Monday, December 16, 2013

Peter O'Toole, Prince of the Glorious Absurd

Ah, dear Peter O'Toole--what fun he had! What a gorgeous soul: his grandeur, his deep knowledge of the classics (despite only two years of formal schooling), that great radiant shimmering skill at his chosen art--and shining through it all was his humor, the sense he seemed to have that not a thing in life was serious; it was all a happysad, tragicomic lark.

In an interview with David Letterman he laughed at a
review of Lawrence of Arabia that described his
expression of "messianic determination." It was
actually, he said, the expression of a drunk actor
clinging to a terrified camel as it raced downhill.

In college I wanted to be him. We all did, my friends Jonny and Justin and I. On TV we saw him tell hilarious stories that began at a bar and ended with him and a friend sitting in an alleyway at four in the morning on a mattress that was on fire--yet there he was in the aftermath, debonair and grand as ever, with that twinkle in his eye signaling his deep love for life's absurdity.

We read about his ludicrous adventures; he once screeched to a halt in a sports car next to his future wife, shouted "Get your passport, we're off!" and flew down the highway, intent on driving her to Rome--but took a wrong turn and ended up in Yugoslavia. He terrified passengers by ignoring traffic signs on the grounds that they were "silly" and almost driving down flights of stairs. Through stomach cancer, major surgery, wifely adultery, divorce and the deaths of his dearest friends he kept that lightness, that love of life, that divine glow.

So who else, really, could be our model for a life well lived? We didn't want to be Morrissey alone in his bedroom, Sinead hating the Pope, Kurt Cobain enraged at the world. Not that we weren't angry at or disappointed in the world, but we didn't want to spend our time being angry or disappointed.

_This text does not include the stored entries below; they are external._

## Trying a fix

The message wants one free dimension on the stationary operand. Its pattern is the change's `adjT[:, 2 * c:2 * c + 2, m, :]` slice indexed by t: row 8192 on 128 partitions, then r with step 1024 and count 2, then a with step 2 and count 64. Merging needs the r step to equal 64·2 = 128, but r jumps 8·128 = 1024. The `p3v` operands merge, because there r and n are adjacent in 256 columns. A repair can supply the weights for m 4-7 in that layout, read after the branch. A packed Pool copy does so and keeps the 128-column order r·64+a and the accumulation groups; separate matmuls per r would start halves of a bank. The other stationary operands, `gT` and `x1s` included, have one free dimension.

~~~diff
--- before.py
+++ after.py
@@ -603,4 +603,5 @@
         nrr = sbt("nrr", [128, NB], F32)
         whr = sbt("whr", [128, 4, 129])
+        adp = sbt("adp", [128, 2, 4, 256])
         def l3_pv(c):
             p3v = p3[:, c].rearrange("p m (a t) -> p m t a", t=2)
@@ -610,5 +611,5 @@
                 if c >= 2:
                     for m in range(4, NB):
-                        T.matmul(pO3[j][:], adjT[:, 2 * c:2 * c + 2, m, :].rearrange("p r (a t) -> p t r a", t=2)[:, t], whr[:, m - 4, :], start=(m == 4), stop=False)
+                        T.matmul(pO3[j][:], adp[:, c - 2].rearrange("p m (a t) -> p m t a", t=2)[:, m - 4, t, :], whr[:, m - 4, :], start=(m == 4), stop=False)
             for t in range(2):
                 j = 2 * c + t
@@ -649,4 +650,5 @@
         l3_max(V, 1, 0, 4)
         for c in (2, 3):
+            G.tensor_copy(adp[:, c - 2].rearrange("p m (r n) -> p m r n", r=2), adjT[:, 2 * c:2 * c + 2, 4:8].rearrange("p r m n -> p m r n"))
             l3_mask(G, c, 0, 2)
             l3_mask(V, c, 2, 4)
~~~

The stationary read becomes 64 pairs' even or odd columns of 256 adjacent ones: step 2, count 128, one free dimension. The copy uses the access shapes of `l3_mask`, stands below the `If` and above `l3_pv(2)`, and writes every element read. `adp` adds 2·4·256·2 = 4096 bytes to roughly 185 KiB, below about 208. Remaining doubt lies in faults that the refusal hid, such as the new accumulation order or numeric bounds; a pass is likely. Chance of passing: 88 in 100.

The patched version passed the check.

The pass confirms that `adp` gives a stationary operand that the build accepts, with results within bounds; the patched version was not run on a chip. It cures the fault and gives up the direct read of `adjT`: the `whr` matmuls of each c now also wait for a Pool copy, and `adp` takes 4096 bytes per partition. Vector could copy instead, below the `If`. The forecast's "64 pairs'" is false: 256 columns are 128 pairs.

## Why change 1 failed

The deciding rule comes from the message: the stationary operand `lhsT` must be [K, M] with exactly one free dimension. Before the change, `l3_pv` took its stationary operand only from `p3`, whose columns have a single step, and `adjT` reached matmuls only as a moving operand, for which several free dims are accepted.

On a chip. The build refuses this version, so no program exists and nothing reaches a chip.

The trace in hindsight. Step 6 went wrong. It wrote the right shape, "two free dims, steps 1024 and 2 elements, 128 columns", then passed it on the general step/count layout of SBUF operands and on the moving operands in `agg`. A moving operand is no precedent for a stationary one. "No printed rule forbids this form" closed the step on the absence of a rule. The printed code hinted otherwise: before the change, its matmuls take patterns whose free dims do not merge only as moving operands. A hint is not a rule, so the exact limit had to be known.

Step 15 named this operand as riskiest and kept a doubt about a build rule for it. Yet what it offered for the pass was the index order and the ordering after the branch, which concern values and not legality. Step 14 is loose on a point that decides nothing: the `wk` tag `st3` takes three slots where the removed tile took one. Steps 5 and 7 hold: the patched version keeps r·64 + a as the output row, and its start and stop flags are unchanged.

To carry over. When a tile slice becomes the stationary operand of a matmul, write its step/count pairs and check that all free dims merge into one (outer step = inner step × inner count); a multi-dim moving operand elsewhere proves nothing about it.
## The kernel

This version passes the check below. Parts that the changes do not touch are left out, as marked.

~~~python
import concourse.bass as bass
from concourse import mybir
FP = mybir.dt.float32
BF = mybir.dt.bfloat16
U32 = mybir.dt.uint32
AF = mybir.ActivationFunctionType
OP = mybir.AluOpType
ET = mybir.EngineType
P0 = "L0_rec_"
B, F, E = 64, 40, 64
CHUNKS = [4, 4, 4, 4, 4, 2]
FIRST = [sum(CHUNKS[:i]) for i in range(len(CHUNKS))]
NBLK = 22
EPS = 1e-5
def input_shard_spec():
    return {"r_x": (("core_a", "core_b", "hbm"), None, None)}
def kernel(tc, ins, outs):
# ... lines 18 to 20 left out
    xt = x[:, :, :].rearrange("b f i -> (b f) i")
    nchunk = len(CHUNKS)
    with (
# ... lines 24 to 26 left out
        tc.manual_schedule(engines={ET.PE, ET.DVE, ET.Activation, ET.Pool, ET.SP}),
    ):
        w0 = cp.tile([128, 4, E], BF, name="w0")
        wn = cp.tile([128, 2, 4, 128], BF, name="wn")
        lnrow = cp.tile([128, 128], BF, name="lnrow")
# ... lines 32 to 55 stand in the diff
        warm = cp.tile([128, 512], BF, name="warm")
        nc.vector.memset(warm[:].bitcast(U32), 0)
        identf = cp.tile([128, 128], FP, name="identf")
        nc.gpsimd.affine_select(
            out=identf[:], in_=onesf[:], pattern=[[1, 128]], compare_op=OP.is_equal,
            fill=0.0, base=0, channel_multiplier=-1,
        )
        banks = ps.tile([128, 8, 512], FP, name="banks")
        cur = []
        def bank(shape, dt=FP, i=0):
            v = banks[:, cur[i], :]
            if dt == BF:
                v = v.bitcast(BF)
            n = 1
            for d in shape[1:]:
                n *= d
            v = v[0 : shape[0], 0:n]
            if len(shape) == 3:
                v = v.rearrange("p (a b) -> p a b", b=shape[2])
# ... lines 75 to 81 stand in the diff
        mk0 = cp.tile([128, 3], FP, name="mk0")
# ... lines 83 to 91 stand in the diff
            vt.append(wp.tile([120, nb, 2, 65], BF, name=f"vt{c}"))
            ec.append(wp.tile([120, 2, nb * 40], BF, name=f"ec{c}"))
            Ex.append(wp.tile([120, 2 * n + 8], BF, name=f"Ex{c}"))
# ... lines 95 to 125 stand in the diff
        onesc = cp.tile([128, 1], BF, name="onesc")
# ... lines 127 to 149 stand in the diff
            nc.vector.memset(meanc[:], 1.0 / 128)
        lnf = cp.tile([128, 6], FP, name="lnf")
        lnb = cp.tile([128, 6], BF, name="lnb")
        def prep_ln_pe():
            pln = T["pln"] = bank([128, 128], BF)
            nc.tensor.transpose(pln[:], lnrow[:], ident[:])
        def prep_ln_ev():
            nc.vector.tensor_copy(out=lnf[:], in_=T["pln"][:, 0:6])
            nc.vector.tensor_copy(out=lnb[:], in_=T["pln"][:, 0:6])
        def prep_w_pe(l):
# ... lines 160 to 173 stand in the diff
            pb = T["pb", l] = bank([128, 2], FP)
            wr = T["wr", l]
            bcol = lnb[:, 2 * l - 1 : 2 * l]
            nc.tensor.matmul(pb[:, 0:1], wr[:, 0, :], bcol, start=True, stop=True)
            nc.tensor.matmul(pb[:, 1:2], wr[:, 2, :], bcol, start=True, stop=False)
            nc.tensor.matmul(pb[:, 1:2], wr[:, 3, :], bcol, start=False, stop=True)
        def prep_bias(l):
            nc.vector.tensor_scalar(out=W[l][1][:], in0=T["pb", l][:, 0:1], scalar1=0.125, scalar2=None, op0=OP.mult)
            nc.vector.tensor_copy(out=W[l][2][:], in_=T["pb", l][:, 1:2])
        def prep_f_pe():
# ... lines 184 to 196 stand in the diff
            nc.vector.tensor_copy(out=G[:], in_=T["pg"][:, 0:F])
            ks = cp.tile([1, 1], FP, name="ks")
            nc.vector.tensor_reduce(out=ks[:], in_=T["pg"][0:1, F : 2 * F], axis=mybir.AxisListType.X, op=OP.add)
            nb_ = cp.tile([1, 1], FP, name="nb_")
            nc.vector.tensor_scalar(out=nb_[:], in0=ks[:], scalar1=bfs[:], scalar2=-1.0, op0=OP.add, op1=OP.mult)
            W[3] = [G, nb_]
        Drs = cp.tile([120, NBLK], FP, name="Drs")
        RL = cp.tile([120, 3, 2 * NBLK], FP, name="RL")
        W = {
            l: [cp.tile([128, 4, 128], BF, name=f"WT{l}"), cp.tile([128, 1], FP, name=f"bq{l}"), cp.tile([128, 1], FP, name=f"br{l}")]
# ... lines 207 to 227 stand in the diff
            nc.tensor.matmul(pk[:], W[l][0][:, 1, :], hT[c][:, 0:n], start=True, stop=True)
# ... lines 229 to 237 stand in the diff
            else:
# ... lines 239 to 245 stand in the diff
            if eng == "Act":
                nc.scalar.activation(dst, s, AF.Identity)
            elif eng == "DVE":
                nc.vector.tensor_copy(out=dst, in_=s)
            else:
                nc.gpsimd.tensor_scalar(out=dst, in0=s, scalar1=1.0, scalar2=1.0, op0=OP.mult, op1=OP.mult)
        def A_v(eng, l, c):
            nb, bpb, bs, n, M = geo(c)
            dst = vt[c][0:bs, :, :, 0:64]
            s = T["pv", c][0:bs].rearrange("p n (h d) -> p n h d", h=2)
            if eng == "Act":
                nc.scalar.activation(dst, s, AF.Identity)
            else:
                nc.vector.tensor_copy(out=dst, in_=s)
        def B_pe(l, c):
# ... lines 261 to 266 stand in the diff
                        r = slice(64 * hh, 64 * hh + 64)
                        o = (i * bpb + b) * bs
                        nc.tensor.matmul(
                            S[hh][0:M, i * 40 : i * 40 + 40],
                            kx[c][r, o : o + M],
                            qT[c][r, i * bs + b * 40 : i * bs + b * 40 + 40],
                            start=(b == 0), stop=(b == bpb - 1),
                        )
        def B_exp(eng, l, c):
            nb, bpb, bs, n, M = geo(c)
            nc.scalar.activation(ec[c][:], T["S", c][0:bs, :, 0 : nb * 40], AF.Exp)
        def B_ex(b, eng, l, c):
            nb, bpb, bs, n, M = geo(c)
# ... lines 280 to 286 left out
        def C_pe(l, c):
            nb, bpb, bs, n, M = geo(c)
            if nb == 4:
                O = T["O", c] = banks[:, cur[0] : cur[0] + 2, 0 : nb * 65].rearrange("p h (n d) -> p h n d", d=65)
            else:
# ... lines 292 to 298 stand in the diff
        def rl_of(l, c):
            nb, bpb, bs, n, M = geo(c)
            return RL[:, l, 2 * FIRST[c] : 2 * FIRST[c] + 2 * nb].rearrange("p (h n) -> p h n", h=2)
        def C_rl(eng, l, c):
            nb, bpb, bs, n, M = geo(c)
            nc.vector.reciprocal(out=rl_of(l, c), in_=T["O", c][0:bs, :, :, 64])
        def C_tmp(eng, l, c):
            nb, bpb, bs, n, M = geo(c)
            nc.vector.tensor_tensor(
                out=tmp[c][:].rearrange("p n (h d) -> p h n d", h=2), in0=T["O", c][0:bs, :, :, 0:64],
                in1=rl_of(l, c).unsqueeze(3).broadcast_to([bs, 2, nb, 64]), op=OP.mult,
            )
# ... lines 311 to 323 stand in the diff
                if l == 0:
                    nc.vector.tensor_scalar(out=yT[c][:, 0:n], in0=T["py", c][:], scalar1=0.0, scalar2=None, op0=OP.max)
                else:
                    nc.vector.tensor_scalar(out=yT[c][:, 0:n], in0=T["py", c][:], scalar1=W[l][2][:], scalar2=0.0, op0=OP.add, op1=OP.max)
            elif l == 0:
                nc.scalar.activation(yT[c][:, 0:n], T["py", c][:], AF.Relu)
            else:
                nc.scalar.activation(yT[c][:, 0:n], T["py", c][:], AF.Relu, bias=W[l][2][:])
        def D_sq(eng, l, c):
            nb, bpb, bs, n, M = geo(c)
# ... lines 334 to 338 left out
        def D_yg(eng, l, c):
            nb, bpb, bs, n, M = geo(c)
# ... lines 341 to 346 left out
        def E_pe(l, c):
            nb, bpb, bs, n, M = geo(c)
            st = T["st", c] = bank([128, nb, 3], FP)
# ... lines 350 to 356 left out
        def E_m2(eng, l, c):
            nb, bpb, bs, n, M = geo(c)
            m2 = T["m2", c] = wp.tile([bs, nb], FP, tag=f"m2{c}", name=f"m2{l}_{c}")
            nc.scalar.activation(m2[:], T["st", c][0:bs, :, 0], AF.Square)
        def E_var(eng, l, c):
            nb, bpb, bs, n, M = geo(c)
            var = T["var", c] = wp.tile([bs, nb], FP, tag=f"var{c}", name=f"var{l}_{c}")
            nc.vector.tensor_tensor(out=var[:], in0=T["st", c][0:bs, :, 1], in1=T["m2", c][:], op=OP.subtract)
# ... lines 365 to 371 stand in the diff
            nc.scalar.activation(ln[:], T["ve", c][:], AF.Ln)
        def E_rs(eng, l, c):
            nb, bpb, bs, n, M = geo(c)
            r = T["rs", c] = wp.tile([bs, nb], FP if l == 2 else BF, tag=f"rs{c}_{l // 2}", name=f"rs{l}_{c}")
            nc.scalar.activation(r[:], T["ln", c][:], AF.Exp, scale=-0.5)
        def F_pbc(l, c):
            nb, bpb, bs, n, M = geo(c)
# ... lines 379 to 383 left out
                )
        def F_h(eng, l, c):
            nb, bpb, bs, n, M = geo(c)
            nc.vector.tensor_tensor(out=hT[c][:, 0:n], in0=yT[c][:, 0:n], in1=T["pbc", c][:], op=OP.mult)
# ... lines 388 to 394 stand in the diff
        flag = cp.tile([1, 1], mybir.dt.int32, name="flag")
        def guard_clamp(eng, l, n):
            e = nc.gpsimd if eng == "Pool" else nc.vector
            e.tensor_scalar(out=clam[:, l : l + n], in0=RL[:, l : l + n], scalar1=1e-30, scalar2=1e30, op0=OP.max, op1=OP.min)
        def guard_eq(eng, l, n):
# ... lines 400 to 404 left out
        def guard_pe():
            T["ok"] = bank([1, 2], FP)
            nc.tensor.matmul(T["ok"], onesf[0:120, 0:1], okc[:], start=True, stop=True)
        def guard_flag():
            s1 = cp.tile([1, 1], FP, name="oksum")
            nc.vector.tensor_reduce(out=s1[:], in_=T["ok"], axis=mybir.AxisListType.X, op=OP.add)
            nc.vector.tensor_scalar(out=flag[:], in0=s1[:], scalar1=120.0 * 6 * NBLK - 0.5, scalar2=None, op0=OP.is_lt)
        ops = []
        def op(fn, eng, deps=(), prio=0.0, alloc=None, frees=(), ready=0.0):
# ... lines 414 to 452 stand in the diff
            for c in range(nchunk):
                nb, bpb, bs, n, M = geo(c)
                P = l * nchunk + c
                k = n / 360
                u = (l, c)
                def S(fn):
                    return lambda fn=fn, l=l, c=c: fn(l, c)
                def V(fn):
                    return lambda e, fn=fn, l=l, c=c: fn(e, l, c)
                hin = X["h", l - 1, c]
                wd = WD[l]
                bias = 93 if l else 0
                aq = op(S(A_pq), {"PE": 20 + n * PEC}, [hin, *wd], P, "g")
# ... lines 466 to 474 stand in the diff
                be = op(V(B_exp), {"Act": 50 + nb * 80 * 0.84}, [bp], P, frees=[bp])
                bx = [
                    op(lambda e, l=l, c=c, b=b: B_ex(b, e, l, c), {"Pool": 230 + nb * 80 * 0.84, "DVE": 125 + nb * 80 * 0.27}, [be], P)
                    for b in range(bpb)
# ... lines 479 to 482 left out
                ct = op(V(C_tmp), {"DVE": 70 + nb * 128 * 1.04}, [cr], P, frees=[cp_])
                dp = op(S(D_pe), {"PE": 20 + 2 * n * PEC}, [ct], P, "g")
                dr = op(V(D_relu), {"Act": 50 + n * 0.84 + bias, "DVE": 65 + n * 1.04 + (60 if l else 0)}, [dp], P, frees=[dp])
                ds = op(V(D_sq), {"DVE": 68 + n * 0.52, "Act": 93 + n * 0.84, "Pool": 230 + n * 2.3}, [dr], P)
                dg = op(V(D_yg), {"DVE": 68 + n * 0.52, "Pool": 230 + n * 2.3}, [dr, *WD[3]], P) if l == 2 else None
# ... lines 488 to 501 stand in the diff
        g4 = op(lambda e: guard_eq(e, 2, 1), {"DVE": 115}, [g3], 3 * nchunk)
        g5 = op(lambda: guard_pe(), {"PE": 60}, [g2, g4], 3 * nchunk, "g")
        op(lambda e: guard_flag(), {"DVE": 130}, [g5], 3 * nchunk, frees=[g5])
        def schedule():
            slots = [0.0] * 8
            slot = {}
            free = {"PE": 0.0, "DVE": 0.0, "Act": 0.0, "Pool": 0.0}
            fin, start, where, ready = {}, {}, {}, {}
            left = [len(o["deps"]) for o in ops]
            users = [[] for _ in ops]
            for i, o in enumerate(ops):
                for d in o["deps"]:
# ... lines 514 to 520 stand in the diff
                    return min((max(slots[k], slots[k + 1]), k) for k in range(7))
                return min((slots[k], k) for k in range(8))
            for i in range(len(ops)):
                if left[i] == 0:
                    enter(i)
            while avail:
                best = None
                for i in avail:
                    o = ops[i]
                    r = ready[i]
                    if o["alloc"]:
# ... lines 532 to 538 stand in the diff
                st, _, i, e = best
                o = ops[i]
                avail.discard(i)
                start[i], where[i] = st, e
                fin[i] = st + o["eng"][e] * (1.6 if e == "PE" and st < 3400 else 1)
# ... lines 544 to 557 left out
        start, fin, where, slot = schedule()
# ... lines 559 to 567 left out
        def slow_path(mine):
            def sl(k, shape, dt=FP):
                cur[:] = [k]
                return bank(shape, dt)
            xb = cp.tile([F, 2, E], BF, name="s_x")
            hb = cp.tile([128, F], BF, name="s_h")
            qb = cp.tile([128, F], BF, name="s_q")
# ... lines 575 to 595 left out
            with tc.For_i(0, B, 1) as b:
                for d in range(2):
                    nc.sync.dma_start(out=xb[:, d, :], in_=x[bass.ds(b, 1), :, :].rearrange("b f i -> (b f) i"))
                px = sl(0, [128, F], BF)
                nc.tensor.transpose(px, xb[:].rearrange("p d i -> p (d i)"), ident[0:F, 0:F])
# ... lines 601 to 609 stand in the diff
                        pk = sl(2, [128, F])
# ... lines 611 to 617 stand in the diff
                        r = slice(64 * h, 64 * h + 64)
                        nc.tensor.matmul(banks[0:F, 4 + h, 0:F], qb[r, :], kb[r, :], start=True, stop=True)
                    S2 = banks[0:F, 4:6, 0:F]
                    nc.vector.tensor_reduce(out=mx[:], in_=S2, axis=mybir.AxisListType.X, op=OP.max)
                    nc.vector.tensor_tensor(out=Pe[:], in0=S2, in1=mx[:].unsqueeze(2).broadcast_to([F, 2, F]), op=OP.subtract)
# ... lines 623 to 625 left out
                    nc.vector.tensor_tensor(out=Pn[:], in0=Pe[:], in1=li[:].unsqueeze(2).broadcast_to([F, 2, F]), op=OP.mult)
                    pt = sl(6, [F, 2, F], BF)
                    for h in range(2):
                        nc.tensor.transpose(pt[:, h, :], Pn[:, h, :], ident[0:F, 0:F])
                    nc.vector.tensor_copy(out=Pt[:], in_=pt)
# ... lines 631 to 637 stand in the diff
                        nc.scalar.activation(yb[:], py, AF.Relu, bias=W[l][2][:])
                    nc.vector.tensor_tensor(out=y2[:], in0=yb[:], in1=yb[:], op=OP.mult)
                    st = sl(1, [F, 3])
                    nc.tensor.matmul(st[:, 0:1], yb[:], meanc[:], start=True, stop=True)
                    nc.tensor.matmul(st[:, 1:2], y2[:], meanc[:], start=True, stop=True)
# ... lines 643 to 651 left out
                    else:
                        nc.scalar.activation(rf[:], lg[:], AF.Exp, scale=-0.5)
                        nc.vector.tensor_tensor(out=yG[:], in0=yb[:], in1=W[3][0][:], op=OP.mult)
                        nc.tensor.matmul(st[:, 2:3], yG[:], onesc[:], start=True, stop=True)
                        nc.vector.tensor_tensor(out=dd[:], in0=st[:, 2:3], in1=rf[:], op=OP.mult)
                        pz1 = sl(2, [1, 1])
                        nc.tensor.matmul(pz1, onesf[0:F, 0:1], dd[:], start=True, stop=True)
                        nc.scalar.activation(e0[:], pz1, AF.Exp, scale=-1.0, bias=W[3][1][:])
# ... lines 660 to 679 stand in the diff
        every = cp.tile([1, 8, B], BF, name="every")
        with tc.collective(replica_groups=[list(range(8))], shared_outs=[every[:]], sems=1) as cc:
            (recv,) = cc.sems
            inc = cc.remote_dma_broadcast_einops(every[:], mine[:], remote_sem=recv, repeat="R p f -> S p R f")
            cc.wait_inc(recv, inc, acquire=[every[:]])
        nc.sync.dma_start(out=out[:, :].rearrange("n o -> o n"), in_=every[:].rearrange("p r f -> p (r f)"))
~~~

Instead we lived like our motto was "What Would Peter O'Toole Do?" So when Jonny's girlfriend, across the Channel in Brussels, hung up on him after a fight at two in the morning, he decided to drive from Manchester to Belgium then and there just to tell her, "Never hang up on me again," and then drive back home. This plan made sense to me--the fact she was 500 miles away and we all had classes the next day was just not relevant--so I whipped up some sandwiches and off we went, speeding down the dark motorway in a rattling little car about as well made as a ten-dollar toaster. To keep ourselves awake we spent the night embroiled in a purposely surreal conversation, trying to outdo each other with increasingly off-kilter comments and bizarre metaphors.

At dawn, just outside Dover, the car finally died. We pushed it to the parking lot of a repair shop that wasn't open yet and ran down to the port to catch the ferry. We had barely enough money for tickets to the other side of the Channel, and Brussels was 80 or 100 miles inland, but we figured we'd solve that problem when we got to Belgium. So off we went...

For that and many other adventures, I must thank you, dear Mr. O'Toole.